Brasi was pretending to be dismayed at having to bring up this subject, but Vito could see the delight in his eyes. “Then you must have the wrong Tom Hagen. My son is in college to be a lawyer. He has nothing to do with you.”

“That’s him,” Luca said. “He’s in college at NYU. He lives in the dorms on Washington Square.”

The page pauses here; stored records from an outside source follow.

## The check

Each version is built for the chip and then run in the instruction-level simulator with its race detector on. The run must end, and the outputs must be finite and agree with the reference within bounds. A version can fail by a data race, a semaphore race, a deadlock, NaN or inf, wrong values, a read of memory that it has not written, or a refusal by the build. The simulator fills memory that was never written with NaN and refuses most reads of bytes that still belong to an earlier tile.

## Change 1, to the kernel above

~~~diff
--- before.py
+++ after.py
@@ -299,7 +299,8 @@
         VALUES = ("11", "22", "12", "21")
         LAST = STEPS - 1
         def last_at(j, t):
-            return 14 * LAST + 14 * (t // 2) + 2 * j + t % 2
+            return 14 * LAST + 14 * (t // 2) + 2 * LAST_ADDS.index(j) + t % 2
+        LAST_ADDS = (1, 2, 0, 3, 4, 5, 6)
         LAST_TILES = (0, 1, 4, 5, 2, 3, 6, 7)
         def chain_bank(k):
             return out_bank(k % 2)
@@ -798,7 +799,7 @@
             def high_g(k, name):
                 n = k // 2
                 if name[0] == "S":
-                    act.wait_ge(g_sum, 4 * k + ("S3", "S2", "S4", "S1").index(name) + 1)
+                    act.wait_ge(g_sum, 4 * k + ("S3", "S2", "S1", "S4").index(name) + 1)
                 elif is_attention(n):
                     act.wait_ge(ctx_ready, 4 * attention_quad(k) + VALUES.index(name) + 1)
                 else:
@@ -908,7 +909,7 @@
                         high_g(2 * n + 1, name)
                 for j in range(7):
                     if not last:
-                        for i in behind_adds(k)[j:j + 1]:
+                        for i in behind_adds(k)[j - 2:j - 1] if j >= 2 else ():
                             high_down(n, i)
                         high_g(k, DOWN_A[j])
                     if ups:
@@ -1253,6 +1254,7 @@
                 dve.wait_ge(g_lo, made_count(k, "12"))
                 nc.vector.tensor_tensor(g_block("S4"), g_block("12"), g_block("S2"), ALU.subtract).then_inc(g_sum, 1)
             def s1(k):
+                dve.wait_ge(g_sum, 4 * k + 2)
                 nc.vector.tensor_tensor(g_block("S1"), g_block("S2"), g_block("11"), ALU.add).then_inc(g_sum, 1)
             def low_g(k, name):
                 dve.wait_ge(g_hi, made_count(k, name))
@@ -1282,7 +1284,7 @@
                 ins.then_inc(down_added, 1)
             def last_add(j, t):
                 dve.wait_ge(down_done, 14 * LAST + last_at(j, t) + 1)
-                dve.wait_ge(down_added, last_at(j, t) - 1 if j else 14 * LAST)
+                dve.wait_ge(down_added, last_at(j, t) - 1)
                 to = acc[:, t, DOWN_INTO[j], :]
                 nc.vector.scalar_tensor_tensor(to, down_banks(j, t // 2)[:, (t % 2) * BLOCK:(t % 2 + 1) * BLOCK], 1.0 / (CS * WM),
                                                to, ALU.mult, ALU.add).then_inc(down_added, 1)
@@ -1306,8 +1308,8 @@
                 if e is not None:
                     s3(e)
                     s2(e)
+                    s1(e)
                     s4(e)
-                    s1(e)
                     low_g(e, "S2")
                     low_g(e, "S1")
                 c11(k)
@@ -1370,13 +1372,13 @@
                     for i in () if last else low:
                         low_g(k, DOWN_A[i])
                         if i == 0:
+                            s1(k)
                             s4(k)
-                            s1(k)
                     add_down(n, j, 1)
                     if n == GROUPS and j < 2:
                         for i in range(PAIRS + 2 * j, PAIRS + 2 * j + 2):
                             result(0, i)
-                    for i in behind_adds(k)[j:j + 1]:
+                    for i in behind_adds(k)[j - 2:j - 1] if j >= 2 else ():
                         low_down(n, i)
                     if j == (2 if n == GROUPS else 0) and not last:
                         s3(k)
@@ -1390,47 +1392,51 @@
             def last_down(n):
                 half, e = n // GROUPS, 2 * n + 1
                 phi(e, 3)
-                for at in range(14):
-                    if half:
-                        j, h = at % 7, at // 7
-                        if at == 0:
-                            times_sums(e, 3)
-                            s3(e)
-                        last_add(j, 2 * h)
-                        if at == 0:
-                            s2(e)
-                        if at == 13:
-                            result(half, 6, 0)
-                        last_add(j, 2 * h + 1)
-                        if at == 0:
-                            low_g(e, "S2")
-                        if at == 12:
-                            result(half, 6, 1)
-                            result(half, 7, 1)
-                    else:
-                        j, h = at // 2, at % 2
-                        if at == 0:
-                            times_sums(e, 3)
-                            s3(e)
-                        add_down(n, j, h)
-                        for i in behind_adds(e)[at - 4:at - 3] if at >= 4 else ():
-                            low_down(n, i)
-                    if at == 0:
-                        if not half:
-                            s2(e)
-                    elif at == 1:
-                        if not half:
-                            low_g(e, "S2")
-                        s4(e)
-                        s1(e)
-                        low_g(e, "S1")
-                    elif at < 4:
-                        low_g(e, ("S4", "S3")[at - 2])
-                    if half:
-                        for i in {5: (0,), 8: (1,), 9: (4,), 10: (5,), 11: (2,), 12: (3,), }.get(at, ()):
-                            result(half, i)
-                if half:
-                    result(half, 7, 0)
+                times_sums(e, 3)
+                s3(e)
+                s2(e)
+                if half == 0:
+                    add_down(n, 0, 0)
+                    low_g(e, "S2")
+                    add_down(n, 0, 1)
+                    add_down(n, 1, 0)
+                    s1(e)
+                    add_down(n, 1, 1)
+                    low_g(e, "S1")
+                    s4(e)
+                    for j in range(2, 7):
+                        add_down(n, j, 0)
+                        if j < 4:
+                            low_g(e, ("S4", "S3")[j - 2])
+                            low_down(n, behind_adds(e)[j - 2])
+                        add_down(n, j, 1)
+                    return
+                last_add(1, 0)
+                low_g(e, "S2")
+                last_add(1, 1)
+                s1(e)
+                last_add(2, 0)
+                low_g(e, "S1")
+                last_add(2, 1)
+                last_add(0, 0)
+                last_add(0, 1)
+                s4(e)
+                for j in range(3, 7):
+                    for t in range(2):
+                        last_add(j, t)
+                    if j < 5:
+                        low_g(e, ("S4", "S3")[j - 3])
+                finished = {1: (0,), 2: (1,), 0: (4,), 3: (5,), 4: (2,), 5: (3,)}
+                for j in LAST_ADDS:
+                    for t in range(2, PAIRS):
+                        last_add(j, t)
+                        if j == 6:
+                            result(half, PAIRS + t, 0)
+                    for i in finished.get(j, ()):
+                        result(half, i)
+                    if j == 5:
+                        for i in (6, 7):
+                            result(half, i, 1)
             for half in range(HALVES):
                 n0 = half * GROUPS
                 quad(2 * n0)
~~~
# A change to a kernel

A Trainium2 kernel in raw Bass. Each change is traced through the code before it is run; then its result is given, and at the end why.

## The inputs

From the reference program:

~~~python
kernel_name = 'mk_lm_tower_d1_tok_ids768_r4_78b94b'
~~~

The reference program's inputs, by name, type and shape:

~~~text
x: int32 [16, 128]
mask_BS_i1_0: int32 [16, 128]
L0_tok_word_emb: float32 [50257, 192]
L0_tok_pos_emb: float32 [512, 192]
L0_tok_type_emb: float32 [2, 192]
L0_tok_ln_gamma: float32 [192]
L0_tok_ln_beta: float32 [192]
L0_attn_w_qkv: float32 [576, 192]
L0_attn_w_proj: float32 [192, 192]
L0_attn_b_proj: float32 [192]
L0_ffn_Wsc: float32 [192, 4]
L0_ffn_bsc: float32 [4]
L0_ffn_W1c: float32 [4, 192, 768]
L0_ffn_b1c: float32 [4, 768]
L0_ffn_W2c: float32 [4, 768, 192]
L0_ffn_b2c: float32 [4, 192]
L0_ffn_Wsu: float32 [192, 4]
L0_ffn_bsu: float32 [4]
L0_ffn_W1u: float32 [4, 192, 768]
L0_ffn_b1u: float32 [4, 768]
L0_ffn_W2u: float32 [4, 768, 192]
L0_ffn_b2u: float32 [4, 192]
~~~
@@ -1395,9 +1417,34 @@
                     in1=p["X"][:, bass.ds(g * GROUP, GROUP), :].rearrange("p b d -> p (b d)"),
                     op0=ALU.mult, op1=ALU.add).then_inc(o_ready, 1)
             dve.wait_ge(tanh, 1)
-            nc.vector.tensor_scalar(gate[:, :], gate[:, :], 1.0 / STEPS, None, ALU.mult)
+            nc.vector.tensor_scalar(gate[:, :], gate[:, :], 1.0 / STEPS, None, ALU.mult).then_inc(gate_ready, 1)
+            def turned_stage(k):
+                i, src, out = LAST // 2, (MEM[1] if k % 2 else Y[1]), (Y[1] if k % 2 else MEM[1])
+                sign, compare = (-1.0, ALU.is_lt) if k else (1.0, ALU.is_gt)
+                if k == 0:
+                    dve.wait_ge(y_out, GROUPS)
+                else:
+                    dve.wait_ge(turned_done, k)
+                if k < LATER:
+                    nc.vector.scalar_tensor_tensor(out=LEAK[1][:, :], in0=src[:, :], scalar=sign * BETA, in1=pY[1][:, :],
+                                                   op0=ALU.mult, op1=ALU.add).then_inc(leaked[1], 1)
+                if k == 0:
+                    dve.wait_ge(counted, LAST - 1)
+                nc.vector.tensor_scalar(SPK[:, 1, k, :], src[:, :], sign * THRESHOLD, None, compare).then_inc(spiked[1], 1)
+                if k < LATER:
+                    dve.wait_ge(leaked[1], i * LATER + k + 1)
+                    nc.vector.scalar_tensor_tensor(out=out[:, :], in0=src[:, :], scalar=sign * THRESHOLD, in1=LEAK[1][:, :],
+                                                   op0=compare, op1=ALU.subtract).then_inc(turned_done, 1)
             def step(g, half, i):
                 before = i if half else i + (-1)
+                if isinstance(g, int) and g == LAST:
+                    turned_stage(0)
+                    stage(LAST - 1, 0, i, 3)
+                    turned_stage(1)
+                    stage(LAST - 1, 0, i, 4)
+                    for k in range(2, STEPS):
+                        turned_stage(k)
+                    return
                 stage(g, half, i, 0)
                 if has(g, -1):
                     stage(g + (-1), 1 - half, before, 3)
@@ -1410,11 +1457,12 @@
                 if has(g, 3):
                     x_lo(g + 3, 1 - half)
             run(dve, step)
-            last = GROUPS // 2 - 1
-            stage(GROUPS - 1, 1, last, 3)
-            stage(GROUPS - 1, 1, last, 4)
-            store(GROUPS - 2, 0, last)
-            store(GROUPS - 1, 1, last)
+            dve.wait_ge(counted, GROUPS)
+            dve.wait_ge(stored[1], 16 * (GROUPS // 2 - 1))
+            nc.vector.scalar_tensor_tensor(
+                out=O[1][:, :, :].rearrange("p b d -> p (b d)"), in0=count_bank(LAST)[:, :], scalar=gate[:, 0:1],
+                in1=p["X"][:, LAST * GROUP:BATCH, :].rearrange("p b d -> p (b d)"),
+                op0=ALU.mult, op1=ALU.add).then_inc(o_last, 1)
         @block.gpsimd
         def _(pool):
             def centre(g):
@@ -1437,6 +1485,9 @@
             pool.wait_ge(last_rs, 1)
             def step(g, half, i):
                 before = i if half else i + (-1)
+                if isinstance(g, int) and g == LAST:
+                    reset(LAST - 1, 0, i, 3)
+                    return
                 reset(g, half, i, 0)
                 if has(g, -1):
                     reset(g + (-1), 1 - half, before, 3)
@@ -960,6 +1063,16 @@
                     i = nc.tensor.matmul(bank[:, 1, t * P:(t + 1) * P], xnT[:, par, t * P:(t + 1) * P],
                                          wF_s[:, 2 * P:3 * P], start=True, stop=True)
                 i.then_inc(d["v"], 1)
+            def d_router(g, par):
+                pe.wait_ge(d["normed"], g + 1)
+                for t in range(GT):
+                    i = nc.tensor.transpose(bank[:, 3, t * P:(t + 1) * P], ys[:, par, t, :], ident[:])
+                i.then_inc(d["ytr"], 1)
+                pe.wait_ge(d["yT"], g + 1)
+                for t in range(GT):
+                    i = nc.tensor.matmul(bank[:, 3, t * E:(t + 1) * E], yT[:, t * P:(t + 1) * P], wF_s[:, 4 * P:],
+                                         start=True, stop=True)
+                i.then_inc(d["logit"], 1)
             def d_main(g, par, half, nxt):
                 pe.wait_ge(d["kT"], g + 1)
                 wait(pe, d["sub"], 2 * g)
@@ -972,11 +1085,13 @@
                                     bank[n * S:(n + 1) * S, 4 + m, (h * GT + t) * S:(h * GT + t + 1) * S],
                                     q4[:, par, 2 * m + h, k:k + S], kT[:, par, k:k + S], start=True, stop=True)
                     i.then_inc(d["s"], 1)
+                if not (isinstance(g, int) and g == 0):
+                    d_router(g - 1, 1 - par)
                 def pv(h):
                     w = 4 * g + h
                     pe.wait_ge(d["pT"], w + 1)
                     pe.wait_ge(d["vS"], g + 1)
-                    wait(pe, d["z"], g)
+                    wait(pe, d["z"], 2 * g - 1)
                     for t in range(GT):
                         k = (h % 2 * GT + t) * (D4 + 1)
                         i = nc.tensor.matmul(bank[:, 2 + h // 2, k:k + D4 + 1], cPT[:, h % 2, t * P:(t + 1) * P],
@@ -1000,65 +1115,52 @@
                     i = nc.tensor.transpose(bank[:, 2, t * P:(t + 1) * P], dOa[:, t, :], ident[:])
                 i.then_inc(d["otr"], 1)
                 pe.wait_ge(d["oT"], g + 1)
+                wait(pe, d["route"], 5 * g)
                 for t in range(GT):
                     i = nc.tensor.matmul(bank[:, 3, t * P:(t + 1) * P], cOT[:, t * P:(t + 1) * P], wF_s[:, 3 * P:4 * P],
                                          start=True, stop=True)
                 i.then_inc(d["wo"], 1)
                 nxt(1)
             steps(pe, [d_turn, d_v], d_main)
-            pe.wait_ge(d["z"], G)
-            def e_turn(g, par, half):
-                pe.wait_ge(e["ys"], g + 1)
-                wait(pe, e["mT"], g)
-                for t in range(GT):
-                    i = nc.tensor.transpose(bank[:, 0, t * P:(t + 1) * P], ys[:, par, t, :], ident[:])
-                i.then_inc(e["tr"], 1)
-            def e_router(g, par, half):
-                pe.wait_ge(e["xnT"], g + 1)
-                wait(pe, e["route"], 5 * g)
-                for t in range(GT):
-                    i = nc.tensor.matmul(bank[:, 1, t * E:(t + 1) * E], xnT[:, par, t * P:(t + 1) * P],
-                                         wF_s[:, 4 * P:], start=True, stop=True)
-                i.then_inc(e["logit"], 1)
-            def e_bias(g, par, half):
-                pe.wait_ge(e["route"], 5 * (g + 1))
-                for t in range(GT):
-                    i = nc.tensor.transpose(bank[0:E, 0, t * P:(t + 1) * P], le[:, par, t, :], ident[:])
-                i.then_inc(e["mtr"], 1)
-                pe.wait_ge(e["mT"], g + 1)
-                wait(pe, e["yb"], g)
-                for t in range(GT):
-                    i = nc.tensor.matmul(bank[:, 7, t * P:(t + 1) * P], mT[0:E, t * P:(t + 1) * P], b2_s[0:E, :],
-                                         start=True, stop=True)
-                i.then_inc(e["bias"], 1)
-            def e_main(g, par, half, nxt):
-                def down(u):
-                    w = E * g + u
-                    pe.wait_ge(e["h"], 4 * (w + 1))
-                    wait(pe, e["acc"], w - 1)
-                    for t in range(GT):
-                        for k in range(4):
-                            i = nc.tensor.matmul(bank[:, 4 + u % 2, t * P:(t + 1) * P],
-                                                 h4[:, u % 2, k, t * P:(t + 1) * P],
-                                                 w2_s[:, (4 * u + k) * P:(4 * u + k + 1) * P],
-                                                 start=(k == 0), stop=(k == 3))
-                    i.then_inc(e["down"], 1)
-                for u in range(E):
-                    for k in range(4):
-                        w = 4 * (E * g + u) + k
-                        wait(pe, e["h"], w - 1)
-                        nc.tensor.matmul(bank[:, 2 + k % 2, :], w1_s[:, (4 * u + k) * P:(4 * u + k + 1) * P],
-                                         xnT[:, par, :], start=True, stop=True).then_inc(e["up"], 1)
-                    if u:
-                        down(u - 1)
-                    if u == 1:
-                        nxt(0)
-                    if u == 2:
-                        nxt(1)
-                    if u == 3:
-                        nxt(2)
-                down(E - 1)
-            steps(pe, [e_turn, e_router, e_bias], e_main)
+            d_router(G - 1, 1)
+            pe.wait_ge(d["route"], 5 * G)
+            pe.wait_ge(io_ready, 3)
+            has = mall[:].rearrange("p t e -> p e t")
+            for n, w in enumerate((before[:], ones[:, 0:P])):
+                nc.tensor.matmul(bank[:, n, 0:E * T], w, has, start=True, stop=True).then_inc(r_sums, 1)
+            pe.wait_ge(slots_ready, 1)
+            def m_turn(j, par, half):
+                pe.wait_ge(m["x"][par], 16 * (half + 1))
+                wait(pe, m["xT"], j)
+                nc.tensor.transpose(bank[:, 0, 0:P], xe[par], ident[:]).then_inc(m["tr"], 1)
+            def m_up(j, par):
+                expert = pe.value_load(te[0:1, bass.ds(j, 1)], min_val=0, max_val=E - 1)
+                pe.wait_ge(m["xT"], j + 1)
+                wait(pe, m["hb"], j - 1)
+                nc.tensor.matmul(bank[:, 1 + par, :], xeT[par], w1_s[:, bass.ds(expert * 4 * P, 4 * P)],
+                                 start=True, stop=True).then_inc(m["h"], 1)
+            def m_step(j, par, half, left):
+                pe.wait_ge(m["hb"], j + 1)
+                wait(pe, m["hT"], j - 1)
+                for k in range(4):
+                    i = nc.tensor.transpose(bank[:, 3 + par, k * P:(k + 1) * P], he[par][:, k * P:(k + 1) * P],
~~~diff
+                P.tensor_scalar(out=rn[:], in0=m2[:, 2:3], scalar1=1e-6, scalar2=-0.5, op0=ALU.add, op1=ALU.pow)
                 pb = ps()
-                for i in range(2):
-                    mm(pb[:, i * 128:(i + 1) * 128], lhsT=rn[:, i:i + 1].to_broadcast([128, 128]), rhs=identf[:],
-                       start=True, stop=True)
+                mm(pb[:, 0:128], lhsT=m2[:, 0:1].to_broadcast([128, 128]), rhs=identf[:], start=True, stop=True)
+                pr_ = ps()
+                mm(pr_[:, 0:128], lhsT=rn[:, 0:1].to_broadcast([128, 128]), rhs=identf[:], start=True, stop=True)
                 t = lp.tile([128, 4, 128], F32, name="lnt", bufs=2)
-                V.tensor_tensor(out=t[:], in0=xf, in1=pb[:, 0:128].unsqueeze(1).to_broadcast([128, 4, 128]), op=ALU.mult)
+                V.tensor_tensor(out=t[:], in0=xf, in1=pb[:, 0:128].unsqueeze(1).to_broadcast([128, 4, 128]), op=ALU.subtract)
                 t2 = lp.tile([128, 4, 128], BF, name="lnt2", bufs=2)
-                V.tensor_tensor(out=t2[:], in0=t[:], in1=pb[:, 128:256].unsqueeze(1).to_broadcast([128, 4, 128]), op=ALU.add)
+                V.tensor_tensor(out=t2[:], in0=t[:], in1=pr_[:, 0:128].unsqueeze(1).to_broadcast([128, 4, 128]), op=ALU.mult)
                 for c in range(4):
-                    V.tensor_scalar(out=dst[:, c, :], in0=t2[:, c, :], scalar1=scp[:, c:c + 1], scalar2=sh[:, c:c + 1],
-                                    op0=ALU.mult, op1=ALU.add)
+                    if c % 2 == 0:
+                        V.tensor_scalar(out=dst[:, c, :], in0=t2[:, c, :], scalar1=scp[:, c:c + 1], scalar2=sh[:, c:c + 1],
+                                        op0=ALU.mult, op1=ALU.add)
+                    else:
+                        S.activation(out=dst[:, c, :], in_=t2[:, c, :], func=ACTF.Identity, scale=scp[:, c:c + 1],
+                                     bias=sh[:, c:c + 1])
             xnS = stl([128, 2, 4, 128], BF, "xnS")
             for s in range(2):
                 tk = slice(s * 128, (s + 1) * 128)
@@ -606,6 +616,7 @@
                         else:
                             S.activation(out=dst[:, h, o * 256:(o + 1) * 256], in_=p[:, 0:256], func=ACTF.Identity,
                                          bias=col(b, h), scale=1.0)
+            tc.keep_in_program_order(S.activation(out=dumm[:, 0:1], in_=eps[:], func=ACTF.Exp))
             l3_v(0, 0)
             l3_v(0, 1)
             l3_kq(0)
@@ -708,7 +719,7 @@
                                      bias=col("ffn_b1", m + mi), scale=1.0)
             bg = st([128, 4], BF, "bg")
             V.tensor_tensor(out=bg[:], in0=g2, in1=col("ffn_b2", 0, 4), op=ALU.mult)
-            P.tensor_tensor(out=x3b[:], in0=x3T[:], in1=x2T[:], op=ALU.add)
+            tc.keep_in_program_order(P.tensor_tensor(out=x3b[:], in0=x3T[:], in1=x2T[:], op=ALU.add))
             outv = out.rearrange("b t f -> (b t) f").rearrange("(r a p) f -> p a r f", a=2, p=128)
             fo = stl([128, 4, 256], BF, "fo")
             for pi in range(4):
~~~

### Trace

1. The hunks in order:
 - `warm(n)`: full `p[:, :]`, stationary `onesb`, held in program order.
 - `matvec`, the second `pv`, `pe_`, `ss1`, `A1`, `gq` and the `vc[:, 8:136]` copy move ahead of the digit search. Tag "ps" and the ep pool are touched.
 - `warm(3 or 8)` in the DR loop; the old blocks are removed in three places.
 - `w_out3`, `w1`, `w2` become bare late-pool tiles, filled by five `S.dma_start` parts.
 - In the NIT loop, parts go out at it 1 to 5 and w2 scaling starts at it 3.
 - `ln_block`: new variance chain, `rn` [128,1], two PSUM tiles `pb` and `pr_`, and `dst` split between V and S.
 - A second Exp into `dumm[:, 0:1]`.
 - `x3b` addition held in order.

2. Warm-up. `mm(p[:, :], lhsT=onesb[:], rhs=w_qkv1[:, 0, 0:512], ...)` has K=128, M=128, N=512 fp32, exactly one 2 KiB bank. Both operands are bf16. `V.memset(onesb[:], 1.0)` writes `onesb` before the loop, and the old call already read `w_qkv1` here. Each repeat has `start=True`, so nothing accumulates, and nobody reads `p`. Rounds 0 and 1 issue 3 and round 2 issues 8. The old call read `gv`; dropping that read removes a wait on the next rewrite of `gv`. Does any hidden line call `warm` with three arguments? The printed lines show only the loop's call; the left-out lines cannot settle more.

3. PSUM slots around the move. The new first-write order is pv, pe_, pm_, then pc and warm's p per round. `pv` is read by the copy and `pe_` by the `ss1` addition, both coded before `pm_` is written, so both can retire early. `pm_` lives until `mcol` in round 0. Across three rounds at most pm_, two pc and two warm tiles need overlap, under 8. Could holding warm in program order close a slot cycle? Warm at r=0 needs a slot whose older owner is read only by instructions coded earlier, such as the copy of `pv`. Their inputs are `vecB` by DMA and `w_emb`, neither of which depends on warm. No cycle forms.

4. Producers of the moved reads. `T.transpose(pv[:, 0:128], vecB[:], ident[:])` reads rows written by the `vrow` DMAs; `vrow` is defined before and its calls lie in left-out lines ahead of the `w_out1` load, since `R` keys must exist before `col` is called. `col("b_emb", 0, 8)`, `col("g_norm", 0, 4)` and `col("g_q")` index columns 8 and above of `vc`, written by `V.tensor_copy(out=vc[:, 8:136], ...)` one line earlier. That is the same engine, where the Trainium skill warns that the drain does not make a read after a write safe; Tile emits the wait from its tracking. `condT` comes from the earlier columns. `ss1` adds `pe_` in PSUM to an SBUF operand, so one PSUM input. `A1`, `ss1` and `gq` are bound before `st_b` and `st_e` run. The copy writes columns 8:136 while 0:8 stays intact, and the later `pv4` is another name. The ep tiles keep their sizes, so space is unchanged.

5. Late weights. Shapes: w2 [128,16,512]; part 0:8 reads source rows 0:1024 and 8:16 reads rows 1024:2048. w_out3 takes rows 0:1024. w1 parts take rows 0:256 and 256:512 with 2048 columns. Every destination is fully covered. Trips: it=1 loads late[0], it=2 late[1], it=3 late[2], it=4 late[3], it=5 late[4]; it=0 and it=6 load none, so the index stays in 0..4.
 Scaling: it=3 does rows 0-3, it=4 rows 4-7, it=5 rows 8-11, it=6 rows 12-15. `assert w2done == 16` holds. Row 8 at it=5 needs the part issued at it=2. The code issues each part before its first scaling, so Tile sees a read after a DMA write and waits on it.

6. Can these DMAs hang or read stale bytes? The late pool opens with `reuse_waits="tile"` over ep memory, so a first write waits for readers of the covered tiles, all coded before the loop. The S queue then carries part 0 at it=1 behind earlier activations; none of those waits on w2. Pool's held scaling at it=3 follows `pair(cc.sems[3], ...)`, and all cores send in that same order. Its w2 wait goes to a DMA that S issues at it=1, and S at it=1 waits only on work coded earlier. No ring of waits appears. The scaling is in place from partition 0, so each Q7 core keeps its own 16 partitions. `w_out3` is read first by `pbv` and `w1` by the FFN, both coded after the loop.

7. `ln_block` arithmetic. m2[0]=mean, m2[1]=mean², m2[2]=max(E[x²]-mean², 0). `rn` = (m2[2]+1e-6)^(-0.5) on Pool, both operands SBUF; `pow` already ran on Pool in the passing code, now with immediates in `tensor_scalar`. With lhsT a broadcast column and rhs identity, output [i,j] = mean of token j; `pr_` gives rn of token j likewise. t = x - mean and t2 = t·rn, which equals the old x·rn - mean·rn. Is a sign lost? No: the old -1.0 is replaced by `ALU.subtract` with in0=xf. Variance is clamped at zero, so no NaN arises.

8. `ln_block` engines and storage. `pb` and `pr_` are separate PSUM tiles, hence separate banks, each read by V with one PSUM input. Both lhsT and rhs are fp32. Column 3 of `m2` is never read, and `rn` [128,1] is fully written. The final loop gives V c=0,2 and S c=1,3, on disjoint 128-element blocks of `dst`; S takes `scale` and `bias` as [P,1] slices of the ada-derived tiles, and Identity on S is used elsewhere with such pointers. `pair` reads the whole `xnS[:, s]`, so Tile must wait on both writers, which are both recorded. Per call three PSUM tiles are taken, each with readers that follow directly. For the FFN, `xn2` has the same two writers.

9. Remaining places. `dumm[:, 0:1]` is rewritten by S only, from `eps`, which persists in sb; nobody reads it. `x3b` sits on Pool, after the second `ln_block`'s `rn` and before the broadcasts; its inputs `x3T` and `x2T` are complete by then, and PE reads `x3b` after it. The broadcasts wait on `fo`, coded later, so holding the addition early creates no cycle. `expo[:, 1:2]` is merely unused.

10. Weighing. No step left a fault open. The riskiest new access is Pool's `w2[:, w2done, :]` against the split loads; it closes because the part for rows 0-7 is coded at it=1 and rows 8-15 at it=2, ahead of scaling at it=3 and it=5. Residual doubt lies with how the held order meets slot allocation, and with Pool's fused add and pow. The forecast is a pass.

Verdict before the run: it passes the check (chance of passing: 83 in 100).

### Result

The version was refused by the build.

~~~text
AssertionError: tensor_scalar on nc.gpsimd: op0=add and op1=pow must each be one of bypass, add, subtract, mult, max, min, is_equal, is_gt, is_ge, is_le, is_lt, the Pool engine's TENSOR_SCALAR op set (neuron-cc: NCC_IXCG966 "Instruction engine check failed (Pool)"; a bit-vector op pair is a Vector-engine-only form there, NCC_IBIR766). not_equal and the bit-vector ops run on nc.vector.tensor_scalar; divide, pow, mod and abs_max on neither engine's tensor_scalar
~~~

Vito could feel the blood draining from his face and he knew that Luca could see it, and that made him angry. He looked down at his hat and willed his heart to beat slower. “What could Tom possibly have done that you’d have to kill him?”

“He fucked my girlfriend.” Again Luca threw up his hands. “What are you going to do?” he said. “She’s a whore, and I don’t know why I haven’t dumped her in the river yet—but still, what are you going to do? It’s a matter of honor. I’ve got to kill him, Vito. Sorry.”

Vito put on his hat and leaned back in the chair. He met Luca’s eyes and stared. Luca looked back at him with a thin smile on his face, amused. Beyond the office doors, Vinnie, the stupid one, was laughing like a girl, a high-pitched, tittering laugh. When the laughing stopped, Vito said to Luca, “If you could see your way to allowing me to deal with Tom, as his father, I would consider that a great favor, one I would attempt to repay by interceding on your behalf with Mariposa—and with Cinquemani.”